Au total, plus 60 œuvres
font partie de cette exposition remarquable, y compris des
peintures de Charles Comfort, Alex Colville, Molly Lamb Bobak
et quatre membres du Groupe des Sept. De nombreuses peintures
n'ont pas été exposées depuis 80 ans et d'autres n'ont
jamais été vues en public. Des réjouissances d'une fête de
l'Armistice à la triste scène d'un marin qui se noie, ces œuvres
éloquentes sont un puissant témoignage de l'expérience
canadienne en temps de guerre.
L'origine des collections
d'art militaire du Canada remonte à l'initiative de Lord
Beaverbrook, entrepreneur né au Canada, magnat de la presse
et, plus tard, ministre du cabinet anglais. Au cours de la
Première Guerre mondiale, il a établi les Fonds des
Souvenirs de guerre canadiens, grâce auxquels nombre
d'artistes de prestige ont pu illustrer les efforts de guerre
déployés par le Canada à l'étranger et au pays.

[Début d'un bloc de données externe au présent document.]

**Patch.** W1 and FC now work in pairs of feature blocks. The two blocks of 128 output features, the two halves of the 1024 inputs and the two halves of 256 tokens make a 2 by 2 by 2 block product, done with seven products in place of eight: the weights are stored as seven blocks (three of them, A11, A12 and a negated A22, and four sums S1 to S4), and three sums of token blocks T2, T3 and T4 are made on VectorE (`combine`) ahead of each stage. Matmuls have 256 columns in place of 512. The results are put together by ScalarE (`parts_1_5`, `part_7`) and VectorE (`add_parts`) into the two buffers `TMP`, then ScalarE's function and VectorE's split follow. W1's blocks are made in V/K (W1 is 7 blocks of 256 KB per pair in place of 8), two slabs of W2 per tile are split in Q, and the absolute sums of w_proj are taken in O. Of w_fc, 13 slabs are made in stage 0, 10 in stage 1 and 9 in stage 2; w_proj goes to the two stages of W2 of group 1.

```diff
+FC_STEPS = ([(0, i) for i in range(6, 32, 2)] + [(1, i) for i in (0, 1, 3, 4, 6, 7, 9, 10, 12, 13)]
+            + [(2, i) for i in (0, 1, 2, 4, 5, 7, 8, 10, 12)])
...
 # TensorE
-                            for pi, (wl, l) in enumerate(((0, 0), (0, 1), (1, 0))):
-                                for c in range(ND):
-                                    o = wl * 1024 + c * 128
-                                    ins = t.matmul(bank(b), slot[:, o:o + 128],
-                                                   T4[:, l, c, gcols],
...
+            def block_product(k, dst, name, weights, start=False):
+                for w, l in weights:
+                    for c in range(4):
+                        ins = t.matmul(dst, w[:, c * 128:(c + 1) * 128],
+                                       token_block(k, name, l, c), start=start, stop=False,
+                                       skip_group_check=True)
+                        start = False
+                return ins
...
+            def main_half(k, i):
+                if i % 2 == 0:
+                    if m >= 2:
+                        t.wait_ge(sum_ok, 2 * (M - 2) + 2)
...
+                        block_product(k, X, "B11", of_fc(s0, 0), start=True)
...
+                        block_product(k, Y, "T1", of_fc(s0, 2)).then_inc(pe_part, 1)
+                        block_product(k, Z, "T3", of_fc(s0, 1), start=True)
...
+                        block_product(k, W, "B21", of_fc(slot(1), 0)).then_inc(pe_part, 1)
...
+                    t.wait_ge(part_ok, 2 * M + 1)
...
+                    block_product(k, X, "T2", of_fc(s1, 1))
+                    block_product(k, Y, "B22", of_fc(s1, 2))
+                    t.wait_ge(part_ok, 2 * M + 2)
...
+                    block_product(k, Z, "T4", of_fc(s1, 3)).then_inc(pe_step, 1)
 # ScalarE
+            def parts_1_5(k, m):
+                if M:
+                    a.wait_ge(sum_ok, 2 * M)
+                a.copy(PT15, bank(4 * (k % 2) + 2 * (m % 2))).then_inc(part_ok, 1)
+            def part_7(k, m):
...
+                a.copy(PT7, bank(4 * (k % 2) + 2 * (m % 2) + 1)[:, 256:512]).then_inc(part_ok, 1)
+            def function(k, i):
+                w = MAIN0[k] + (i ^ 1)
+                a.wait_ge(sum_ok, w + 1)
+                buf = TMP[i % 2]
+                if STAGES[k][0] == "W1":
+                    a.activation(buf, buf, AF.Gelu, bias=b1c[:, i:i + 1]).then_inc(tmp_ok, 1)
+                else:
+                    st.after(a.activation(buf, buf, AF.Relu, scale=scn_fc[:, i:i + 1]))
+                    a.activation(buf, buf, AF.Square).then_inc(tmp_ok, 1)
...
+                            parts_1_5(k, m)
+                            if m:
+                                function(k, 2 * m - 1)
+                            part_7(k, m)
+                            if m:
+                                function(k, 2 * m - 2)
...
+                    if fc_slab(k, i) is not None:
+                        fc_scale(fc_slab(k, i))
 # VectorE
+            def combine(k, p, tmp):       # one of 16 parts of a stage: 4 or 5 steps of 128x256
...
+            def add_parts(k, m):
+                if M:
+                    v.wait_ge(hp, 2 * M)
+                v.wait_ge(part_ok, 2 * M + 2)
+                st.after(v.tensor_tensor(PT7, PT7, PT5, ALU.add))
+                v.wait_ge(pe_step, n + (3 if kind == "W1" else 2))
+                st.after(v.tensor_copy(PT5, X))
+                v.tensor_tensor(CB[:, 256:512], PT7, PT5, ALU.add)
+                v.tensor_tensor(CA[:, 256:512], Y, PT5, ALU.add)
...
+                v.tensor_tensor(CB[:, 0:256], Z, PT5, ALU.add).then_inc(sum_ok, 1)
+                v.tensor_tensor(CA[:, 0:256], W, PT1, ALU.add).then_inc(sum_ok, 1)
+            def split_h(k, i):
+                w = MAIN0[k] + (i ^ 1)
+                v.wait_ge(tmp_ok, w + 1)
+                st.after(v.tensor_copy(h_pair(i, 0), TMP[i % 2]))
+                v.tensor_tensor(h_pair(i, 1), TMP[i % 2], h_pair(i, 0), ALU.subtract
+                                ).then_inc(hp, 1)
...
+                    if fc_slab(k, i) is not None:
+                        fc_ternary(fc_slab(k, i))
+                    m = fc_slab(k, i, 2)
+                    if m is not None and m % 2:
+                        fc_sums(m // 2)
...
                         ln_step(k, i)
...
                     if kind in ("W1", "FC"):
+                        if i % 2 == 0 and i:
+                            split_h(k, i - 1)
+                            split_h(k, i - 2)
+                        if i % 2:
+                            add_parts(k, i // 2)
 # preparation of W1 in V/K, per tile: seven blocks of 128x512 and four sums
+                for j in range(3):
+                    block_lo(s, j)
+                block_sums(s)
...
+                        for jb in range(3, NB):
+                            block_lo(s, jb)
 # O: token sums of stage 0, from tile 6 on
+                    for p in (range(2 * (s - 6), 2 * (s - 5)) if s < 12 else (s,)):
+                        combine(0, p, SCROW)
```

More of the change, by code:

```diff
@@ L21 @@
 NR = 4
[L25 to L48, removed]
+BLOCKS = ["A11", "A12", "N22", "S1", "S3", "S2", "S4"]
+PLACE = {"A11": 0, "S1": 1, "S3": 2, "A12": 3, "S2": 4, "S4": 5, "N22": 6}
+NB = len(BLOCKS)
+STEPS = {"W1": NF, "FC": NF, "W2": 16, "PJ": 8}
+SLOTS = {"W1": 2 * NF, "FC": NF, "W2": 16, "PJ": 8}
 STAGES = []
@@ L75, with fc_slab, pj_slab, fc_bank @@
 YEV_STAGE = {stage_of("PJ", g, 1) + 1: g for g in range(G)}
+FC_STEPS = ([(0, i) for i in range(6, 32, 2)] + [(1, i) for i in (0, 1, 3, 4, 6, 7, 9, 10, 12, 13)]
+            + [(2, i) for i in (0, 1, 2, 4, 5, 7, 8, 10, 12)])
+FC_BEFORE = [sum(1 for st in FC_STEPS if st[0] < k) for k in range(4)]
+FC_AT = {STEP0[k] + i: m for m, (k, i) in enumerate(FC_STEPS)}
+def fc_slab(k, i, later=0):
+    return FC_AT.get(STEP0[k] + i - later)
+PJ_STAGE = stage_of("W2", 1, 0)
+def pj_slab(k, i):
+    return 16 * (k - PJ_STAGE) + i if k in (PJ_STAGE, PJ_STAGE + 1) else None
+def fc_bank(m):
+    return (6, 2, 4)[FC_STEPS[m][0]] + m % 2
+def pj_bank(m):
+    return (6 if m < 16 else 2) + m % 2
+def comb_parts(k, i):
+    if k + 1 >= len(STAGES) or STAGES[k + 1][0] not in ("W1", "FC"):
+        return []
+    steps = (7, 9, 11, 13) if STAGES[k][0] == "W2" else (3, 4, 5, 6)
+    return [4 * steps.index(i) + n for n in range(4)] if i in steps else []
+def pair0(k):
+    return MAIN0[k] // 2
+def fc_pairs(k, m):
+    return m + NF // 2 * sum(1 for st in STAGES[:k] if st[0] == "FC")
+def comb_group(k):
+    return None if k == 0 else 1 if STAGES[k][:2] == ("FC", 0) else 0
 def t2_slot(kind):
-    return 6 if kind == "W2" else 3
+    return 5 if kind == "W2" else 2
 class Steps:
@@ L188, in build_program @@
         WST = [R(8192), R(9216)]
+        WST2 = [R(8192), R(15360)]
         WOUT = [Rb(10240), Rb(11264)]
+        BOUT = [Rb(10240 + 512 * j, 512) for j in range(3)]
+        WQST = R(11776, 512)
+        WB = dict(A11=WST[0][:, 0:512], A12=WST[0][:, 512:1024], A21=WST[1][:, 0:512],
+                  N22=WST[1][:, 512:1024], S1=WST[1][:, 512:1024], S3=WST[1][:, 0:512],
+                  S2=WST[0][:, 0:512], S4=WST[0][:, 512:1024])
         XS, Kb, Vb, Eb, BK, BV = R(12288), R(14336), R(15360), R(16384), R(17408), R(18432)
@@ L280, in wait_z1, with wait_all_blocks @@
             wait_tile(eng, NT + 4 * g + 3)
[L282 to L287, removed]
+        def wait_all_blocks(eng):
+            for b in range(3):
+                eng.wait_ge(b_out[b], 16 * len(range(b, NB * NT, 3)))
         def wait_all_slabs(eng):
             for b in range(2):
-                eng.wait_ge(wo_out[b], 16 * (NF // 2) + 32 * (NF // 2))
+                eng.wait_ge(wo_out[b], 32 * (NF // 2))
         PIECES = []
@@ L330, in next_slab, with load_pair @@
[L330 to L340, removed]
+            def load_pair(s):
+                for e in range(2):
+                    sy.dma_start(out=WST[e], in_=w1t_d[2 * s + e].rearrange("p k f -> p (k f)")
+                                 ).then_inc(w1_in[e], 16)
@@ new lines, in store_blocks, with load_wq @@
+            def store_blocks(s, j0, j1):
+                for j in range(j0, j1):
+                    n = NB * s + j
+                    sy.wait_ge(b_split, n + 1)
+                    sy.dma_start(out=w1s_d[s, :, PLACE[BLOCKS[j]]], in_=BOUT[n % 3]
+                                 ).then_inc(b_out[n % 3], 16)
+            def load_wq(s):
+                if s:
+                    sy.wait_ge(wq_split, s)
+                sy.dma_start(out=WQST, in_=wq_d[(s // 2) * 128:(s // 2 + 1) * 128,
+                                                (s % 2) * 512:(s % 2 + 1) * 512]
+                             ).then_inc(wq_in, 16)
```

Toutefois,
son plan de construire un édifice permettant l'exposition
permanente des quelque 1000 peintures n'a jamais été concrétisé
et la collection a été remise à la Galerie nationale du
Canada (actuellement le Musée des beaux-arts du Canada).
Les Fonds des Souvenirs de
guerre canadiens ont conduit à l'établissement du programme
de la Collection d'œuvres canadiennes commémoratives de la
Seconde Guerre mondiale. Trente et un artistes ont été appelés
à dépeindre les activités de l'armée de terre, de la
marine et de l'armée de l'air du Canada. Ils ont ainsi représenté
le Canada en temps de guerre et les exploits militaires
canadiens en Italie et dans le Nord-Ouest de l'Europe.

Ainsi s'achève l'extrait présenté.